La prime exceptionnelle de pouvoir d'achat 1 000¤, exonérée de charges sociales et défiscalisée est reconduite en 2020 sous conditions.

Elle peut être versée aux salariés entre le 28 décembre 2019 et le 30 juin 2020 et les employeurs doivent obligatoirement mettre en place un accord d'intéressement simplifié, avant le 30 juin 2020 et pour une durée d'un an.

Elle est déclarée en DSN via le code type de personnel ou CTP 510 dès l'échéance de janvier.

La loi portant mesures d'urgence économiques et sociales avait mis en place un dispositif provisoire qui permettait aux employeurs, de verser une prime de 1000 euros sans cotisations et contributions sociales.

Reconduite par la loi de financement de la Sécurité sociale pour 2020, la prime Macron s'adresse aux salariés dont la rémunération ne dépasse pas 3 fois le SMIC soit environ 3 630¤ net par mois.

Initialement versée avant le 31 mars 2019, la prime dite « gilets jaunes » dépend désormais de la conclusion d'un accord d'intéressement d'un an minimum.
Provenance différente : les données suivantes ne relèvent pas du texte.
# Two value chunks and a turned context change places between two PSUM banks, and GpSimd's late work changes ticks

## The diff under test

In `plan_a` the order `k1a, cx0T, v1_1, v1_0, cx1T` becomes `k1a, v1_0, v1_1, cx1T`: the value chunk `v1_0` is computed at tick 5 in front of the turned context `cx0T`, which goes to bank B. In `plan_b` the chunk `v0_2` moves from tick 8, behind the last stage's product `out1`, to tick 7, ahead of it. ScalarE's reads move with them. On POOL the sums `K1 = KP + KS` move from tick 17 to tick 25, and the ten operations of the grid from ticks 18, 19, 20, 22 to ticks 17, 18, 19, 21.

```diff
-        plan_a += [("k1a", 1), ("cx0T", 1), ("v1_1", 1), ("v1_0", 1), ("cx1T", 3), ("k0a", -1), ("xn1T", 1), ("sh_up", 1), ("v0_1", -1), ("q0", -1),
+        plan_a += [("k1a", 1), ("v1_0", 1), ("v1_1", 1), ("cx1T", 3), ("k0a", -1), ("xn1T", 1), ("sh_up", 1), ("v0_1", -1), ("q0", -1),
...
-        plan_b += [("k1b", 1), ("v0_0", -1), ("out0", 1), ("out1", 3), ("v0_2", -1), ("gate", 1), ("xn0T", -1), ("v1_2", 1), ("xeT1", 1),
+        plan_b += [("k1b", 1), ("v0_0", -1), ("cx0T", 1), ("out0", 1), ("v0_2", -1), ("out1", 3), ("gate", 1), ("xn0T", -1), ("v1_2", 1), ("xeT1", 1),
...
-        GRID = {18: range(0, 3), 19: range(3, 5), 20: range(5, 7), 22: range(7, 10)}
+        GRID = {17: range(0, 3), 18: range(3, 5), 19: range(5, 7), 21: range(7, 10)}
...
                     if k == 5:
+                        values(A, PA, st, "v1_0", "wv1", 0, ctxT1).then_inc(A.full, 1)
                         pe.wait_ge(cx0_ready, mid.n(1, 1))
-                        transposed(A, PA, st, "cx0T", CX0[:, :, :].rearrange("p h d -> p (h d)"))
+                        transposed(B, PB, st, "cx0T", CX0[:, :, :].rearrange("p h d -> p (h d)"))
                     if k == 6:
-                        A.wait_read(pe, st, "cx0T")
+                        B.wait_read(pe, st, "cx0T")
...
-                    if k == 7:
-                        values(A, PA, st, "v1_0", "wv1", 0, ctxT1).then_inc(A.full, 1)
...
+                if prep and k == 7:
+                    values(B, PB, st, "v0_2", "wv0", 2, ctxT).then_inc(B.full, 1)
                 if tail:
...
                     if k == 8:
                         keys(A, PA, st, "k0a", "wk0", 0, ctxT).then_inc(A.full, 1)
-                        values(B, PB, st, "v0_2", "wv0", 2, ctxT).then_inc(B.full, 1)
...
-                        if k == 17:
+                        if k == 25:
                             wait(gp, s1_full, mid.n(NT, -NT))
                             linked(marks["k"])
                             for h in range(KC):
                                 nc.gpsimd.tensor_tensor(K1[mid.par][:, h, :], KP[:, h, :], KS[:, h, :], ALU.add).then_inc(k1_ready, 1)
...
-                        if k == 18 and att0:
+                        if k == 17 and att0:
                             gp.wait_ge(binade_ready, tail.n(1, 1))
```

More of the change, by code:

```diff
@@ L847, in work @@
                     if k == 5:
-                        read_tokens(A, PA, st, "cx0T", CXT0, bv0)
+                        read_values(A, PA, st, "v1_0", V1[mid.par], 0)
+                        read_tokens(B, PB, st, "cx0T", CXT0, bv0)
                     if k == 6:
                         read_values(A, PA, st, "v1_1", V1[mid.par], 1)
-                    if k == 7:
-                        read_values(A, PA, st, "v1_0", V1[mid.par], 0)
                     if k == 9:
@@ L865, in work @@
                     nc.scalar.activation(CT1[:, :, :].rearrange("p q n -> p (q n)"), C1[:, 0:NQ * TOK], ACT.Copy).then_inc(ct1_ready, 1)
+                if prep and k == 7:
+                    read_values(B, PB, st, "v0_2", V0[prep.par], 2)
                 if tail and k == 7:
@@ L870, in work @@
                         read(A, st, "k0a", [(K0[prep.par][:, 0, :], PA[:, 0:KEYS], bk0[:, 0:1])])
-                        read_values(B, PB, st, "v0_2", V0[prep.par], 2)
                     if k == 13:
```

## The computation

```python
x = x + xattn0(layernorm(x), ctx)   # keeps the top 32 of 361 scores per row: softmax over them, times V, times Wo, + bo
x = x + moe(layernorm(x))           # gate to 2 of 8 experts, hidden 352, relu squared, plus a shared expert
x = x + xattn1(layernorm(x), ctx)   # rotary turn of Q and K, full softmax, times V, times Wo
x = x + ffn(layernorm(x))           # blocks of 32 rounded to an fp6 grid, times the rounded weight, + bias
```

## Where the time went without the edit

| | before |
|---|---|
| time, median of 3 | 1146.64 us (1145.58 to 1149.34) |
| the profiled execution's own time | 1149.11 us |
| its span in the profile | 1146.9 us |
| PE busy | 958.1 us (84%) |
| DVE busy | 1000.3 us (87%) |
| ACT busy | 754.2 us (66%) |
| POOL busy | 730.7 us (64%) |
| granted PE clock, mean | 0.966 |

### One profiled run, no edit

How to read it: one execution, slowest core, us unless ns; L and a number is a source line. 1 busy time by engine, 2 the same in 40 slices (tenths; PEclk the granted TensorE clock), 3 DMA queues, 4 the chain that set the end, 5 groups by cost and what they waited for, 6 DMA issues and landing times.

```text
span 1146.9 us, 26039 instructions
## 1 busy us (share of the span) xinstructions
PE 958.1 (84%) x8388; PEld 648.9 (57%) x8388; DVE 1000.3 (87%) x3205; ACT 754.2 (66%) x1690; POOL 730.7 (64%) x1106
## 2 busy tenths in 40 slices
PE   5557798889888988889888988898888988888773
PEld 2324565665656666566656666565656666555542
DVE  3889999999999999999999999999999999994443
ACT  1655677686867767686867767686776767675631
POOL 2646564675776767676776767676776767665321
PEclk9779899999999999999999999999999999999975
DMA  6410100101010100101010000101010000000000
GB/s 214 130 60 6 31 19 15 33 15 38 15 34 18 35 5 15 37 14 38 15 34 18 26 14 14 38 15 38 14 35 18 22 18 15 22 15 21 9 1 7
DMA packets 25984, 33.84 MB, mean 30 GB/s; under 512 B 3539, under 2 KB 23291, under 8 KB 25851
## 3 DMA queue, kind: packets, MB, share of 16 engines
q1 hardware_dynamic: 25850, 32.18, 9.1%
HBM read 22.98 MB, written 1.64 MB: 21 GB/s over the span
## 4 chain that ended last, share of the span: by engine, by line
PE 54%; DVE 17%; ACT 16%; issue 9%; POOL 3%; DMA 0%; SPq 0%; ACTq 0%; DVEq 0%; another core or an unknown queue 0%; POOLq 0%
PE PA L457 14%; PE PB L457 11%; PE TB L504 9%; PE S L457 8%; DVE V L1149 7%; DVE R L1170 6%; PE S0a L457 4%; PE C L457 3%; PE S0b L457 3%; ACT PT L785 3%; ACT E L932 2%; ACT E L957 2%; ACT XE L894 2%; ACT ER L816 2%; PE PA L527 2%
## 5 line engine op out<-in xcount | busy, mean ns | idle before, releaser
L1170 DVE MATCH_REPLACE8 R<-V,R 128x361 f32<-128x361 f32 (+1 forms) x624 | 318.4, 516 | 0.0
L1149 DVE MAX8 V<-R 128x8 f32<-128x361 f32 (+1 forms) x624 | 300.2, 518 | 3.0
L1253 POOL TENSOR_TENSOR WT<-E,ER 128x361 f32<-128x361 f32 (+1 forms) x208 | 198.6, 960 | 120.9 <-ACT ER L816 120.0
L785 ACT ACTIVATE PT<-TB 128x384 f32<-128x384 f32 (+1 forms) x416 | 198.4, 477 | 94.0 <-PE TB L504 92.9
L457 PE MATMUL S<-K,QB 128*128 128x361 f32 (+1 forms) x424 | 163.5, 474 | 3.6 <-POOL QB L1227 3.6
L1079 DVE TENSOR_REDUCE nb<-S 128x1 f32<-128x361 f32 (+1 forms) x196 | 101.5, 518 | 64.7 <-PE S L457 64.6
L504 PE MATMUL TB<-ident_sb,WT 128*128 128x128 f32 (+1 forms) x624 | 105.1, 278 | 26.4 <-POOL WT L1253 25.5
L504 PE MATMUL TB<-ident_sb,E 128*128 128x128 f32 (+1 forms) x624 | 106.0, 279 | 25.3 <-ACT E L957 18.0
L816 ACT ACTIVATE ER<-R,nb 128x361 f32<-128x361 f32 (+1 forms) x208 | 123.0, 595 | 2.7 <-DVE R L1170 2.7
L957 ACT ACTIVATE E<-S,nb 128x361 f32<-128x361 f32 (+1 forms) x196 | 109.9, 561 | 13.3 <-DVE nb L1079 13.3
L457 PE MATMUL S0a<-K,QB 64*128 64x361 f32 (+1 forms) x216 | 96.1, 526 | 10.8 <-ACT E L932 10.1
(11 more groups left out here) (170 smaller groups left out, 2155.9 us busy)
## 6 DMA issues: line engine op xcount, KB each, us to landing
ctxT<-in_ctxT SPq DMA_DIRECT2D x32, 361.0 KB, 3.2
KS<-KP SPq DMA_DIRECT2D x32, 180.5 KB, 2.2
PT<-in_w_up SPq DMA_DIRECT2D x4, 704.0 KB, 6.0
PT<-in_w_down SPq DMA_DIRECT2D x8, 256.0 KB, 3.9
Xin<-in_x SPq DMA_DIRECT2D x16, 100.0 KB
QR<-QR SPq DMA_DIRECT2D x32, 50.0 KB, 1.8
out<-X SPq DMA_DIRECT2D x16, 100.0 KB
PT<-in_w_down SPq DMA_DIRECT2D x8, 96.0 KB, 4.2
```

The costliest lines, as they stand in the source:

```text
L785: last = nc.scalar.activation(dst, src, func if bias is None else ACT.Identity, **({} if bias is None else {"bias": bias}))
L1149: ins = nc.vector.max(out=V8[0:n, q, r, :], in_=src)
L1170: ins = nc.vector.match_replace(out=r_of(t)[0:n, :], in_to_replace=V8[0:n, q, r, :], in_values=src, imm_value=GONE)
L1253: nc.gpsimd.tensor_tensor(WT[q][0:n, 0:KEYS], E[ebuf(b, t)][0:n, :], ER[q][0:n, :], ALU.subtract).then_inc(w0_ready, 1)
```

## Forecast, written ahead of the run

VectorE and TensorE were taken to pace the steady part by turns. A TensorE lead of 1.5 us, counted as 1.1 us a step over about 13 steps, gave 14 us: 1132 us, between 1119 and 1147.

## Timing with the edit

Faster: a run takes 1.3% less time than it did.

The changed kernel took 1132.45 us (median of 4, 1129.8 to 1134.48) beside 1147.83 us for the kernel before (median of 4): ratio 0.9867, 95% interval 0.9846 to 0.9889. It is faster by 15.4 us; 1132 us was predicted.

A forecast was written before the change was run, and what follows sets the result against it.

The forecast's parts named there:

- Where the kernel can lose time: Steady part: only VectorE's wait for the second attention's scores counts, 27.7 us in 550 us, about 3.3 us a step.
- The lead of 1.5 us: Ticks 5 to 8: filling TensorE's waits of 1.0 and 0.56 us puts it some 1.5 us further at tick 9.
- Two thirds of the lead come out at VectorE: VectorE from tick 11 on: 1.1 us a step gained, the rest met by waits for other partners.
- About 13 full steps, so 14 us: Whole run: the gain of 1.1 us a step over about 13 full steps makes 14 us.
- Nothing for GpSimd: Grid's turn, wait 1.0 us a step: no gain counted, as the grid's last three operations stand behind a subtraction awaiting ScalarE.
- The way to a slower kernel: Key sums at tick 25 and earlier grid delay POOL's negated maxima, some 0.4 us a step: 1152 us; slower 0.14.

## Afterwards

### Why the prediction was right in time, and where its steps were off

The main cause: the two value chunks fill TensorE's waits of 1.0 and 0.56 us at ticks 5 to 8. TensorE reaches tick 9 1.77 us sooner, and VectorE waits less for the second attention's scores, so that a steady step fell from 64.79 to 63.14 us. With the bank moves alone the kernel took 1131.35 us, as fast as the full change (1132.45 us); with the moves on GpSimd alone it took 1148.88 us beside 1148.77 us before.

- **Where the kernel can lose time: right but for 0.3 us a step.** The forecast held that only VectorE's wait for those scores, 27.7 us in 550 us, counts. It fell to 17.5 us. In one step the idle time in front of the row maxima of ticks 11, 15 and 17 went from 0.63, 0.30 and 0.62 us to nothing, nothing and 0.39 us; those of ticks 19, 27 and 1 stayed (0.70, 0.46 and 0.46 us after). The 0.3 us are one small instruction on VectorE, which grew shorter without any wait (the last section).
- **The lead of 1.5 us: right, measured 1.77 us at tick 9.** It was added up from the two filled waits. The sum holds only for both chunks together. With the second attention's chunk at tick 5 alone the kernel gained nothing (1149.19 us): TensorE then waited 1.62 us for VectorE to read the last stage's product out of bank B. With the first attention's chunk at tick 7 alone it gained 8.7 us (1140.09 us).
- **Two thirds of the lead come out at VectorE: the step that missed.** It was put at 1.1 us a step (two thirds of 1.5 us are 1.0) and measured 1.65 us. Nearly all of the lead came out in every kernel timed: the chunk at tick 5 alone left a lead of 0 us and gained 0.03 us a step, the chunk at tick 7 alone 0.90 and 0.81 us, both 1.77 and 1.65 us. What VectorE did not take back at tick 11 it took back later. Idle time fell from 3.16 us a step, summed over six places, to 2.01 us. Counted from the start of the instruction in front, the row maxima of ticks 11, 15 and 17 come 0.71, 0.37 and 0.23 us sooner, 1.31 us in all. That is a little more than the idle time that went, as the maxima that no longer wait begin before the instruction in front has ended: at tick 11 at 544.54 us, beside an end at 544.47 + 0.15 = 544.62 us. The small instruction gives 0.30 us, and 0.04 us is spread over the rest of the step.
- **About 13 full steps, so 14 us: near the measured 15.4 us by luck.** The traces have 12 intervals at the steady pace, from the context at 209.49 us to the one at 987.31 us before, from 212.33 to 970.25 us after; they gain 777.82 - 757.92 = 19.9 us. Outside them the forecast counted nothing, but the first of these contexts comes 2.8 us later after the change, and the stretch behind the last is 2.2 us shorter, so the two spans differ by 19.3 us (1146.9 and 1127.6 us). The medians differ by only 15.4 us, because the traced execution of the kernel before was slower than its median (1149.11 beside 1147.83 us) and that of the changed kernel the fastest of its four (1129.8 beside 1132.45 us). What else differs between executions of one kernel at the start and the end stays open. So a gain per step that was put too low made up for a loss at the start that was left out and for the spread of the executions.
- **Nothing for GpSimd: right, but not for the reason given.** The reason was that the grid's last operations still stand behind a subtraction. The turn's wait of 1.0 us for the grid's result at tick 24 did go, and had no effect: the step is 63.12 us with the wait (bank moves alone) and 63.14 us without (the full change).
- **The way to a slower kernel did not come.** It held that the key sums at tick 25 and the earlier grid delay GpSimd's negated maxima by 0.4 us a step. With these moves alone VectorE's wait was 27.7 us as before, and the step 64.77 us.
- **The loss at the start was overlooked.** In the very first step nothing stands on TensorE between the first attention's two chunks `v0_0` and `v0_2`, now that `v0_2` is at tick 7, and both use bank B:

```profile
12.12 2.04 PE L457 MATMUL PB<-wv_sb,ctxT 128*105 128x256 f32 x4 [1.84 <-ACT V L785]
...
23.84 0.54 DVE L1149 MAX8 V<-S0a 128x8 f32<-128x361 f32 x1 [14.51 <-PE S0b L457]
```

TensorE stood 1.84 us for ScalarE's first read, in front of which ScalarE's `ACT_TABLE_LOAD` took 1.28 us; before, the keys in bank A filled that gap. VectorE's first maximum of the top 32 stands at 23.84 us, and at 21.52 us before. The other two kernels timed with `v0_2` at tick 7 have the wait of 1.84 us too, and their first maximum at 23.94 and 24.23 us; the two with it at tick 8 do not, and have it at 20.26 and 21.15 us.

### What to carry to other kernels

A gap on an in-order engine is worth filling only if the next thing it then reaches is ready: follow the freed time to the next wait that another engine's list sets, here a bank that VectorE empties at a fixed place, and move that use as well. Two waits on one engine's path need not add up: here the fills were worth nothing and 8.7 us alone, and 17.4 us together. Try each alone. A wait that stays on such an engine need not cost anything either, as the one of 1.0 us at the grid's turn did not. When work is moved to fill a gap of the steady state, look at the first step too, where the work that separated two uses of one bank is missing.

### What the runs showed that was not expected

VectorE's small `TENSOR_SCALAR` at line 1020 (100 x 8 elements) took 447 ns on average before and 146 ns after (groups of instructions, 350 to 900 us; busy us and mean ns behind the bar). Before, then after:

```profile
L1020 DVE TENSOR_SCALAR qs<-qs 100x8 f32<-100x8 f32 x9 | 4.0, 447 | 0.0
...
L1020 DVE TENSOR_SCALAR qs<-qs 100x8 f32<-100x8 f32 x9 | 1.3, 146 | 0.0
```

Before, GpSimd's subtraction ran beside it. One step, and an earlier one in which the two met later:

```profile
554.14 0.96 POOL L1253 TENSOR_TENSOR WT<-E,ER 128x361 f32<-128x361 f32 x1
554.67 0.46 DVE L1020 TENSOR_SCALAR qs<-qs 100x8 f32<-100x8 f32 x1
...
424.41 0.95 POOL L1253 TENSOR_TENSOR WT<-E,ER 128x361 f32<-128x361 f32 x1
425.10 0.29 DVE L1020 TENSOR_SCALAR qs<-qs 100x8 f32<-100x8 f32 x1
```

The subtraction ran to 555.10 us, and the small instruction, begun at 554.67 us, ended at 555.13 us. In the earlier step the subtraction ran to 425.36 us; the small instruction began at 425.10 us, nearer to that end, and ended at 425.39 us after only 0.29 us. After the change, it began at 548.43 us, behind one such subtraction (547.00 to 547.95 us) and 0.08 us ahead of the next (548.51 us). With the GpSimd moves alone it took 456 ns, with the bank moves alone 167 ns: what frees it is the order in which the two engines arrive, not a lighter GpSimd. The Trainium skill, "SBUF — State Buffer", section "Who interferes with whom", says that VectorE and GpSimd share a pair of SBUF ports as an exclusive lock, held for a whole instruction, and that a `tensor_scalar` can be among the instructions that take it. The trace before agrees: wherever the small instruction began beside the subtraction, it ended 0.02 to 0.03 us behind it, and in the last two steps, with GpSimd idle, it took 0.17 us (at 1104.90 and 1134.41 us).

Les sommes versées dans le cadre de l'intéressement sont seulement soumises à CSG CRDS et à forfait social (uniquement dans les entreprises de plus de 250 salariés).

Rappelons également que la mise en place de la prime doit se faire par décision unilatérale de l'employeur qui ne sera pas déposée auprès de la DIRECCTE.

 

Les salariés concernés par la prime défiscalisée de 1000¤

La prime exceptionnelle de pouvoir d'achat de 1 000¤ concerne tous les salariés qui entrent dans le champ d'application de l'assurance chômage et dont la rémunération est inférieure à 3 fois le SMIC annuel soit la somme de 55 419¤ bruts par an ou 4 618,25¤ bruts par mois en 2020.

Qui bénéficie de la prime Macron ?

La prime Macron ou prime de 1 000¤ bénéficie aux salariés liés par un contrat de travail à l'entreprise au 31 décembre 2019 et bénéficiant de l'assurance chômage. Les salariés en congé maternité ou congé parental, les apprentis et les intérimaires sont aussi concernés.

Les assimilés salariés tels que les présidents de SAS ou les gérants minoritaires de SARL, par exemple, ne sont pas concernés puisqu'ils ne bénéficient pas des dispositions du droit du travail.

Rien ne leur interdit cependant de bénéficier d'une prime de fin d'année dans les conditions de droit commun. Elle sera alors soumise à cotisations sociales et à impôt.

 

Modulation de la prime exceptionnelle défiscalisée : présence, absences et assiduité

C'est une circulaire du 4 janvier 2019 qui donne le plus de précisions sur les conditions de modulation de la prime défiscalisée de 1 000¤.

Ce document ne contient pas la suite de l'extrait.